=== TASK TO CARRY OUT ===
Start at the line below containing "[P, 2, KEYS]." and stop at the line containing "2. Constants. The". Repeat every line of that stretch exactly, and nothing outside it.

== EXERCISE INPUT

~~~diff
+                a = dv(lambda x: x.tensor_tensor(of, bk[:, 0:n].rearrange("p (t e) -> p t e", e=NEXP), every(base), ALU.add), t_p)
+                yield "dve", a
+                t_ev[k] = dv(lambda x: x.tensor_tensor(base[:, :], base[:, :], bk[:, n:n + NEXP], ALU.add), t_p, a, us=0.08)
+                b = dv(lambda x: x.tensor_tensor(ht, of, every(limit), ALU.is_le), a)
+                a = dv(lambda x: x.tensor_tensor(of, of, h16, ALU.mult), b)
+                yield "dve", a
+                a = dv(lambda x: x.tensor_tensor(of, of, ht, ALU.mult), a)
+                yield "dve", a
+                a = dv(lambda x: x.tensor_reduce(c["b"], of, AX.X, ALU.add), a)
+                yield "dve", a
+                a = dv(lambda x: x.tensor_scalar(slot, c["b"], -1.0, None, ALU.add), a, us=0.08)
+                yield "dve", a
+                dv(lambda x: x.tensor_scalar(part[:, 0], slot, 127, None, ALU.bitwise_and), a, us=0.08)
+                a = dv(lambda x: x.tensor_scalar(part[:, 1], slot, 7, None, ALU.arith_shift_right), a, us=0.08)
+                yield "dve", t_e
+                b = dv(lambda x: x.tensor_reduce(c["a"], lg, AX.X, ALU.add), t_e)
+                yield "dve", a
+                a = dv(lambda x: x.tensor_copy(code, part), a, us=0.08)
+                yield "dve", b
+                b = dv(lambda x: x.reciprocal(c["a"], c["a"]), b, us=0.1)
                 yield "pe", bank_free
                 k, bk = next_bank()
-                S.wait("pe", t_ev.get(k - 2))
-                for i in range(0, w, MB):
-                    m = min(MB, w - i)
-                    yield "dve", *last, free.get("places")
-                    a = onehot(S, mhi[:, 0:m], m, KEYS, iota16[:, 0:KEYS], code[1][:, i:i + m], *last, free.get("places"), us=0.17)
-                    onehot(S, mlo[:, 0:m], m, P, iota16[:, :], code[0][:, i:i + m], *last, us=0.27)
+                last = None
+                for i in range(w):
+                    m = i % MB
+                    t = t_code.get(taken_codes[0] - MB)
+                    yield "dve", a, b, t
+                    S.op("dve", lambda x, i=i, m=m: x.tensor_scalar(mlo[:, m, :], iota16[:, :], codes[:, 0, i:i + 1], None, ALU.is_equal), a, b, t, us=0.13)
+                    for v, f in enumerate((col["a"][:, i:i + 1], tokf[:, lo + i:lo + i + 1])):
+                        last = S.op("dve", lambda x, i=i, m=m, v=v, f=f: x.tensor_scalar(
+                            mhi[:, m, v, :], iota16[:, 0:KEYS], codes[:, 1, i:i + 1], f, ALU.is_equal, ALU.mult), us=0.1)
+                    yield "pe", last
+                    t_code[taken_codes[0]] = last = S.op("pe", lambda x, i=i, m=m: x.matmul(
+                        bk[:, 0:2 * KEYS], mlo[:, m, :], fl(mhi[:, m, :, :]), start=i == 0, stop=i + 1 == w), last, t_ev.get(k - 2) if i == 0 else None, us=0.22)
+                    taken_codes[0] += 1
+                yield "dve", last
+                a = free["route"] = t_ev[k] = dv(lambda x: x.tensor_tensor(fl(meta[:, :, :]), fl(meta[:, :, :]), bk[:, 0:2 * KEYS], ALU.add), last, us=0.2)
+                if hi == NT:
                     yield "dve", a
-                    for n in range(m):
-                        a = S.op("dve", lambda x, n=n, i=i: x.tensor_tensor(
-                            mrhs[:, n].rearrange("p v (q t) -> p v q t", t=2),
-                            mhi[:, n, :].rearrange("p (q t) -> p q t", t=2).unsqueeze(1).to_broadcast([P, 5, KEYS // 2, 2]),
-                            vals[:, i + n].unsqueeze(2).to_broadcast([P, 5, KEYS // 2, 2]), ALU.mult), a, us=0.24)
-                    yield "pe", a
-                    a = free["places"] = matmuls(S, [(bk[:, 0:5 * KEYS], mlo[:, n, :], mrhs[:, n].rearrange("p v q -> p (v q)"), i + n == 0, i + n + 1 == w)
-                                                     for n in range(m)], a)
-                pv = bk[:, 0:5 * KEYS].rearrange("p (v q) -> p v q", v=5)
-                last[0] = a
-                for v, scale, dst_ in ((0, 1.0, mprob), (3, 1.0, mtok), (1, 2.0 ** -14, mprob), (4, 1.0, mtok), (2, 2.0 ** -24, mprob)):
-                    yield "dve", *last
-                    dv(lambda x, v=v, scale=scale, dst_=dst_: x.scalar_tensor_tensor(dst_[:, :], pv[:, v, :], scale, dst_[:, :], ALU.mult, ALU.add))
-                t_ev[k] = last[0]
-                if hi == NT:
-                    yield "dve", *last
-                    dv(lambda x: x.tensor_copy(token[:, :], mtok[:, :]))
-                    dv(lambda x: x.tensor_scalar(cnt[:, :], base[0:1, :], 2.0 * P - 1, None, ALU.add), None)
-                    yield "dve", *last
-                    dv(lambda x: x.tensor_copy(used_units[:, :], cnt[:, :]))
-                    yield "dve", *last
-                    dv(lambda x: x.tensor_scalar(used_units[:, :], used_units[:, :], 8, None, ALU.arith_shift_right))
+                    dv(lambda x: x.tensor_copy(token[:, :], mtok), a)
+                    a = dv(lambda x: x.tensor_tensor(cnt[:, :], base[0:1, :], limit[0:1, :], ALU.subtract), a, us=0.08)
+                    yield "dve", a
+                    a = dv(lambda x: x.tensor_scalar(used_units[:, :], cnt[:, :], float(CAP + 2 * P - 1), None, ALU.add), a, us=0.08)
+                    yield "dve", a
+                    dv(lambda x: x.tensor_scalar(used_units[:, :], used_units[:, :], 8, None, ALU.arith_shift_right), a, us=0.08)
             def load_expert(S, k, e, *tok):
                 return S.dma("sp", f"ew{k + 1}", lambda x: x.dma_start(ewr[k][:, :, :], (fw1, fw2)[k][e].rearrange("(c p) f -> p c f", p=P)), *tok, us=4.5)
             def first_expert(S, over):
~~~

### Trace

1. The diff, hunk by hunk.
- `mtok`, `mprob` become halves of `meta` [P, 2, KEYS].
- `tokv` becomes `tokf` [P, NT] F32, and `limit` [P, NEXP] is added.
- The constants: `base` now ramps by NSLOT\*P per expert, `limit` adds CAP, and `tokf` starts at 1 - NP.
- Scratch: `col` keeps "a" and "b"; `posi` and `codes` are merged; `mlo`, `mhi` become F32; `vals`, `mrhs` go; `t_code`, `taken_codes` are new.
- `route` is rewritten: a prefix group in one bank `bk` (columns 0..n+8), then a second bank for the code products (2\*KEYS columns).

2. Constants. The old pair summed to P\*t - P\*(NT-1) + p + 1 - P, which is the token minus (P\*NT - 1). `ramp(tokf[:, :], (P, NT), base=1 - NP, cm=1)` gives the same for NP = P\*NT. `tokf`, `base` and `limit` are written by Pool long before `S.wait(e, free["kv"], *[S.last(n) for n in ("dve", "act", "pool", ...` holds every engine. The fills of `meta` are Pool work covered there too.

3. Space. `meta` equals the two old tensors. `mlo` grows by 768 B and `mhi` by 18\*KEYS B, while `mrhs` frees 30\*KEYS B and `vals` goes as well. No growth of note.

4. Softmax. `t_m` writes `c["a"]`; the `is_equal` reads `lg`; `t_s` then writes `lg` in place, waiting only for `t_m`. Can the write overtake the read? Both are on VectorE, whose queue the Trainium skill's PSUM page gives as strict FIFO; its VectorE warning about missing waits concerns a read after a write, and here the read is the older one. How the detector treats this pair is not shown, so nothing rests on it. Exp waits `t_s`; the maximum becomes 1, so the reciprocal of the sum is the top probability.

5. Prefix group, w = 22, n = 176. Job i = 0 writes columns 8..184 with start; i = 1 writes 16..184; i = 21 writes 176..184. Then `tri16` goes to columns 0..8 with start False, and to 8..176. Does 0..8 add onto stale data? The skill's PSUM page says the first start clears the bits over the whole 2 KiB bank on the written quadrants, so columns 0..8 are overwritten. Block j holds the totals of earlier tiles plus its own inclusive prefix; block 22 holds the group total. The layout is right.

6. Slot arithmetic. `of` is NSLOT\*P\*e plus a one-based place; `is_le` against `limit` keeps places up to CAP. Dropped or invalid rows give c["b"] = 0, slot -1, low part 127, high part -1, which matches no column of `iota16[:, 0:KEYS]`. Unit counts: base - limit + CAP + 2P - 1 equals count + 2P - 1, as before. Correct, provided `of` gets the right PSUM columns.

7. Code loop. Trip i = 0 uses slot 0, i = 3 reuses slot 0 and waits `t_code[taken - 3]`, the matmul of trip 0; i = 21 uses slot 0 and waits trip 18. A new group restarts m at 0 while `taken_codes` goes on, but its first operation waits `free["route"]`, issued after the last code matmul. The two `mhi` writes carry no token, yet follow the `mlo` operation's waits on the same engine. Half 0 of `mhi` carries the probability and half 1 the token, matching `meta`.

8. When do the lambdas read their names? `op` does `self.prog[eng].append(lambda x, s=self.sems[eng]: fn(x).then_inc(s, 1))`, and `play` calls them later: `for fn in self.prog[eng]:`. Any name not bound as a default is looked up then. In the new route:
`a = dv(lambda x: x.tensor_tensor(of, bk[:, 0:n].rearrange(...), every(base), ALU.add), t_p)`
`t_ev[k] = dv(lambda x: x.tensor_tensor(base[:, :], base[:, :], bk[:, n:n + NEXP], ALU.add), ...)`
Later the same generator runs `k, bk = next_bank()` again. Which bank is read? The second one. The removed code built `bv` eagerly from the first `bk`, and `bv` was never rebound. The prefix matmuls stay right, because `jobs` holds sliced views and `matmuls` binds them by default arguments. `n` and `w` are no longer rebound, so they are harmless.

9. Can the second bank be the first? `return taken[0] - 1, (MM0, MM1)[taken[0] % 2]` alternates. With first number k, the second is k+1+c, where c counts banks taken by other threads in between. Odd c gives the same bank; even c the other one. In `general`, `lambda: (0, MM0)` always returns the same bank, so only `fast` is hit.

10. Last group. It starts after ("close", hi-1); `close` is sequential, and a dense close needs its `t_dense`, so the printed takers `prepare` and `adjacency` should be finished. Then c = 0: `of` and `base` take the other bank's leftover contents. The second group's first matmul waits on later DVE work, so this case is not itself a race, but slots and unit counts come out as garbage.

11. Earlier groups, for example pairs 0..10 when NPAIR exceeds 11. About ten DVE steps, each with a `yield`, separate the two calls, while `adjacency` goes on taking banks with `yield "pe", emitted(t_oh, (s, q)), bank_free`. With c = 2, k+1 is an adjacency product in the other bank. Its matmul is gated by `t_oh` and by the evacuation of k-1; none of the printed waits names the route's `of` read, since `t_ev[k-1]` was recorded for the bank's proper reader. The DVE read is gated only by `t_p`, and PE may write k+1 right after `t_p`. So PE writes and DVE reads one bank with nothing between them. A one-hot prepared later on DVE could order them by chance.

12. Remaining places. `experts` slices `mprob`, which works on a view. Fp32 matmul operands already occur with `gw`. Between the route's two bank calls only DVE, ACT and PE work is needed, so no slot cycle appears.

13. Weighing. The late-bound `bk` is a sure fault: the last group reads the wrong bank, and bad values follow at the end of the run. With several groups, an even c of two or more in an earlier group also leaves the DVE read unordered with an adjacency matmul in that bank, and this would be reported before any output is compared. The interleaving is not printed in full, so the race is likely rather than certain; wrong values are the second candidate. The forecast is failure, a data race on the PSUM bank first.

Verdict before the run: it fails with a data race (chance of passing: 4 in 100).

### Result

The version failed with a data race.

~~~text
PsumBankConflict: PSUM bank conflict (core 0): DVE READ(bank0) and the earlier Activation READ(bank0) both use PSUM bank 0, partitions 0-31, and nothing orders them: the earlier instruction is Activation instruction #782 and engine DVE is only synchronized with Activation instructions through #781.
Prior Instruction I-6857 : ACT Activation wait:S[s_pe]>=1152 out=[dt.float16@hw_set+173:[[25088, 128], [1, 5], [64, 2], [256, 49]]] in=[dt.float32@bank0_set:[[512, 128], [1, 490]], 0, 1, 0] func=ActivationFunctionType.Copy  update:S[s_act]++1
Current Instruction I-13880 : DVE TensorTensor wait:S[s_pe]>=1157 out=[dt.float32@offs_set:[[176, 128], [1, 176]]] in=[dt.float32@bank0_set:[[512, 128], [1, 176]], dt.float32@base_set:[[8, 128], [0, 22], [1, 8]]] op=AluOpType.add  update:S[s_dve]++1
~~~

====

=== WRITTEN SOLUTION ===
- `mtok`, `mprob` become halves of `meta` [P, 2, KEYS].
- `tokv` becomes `tokf` [P, NT] F32, and `limit` [P, NEXP] is added.
- The constants: `base` now ramps by NSLOT\*P per expert, `limit` adds CAP, and `tokf` starts at 1 - NP.
- Scratch: `col` keeps "a" and "b"; `posi` and `codes` are merged; `mlo`, `mhi` become F32; `vals`, `mrhs` go; `t_code`, `taken_codes` are new.
- `route` is rewritten: a prefix group in one bank `bk` (columns 0..n+8), then a second bank for the code products (2\*KEYS columns).

2. Constants. The old pair summed to P\*t - P\*(NT-1) + p + 1 - P, which is the token minus (P\*NT - 1). `ramp(tokf[:, :], (P, NT), base=1 - NP, cm=1)` gives the same for NP = P\*NT. `tokf`, `base` and `limit` are written by Pool long before `S.wait(e, free["kv"], *[S.last(n) for n in ("dve", "act", "pool", ...` holds every engine. The fills of `meta` are Pool work covered there too.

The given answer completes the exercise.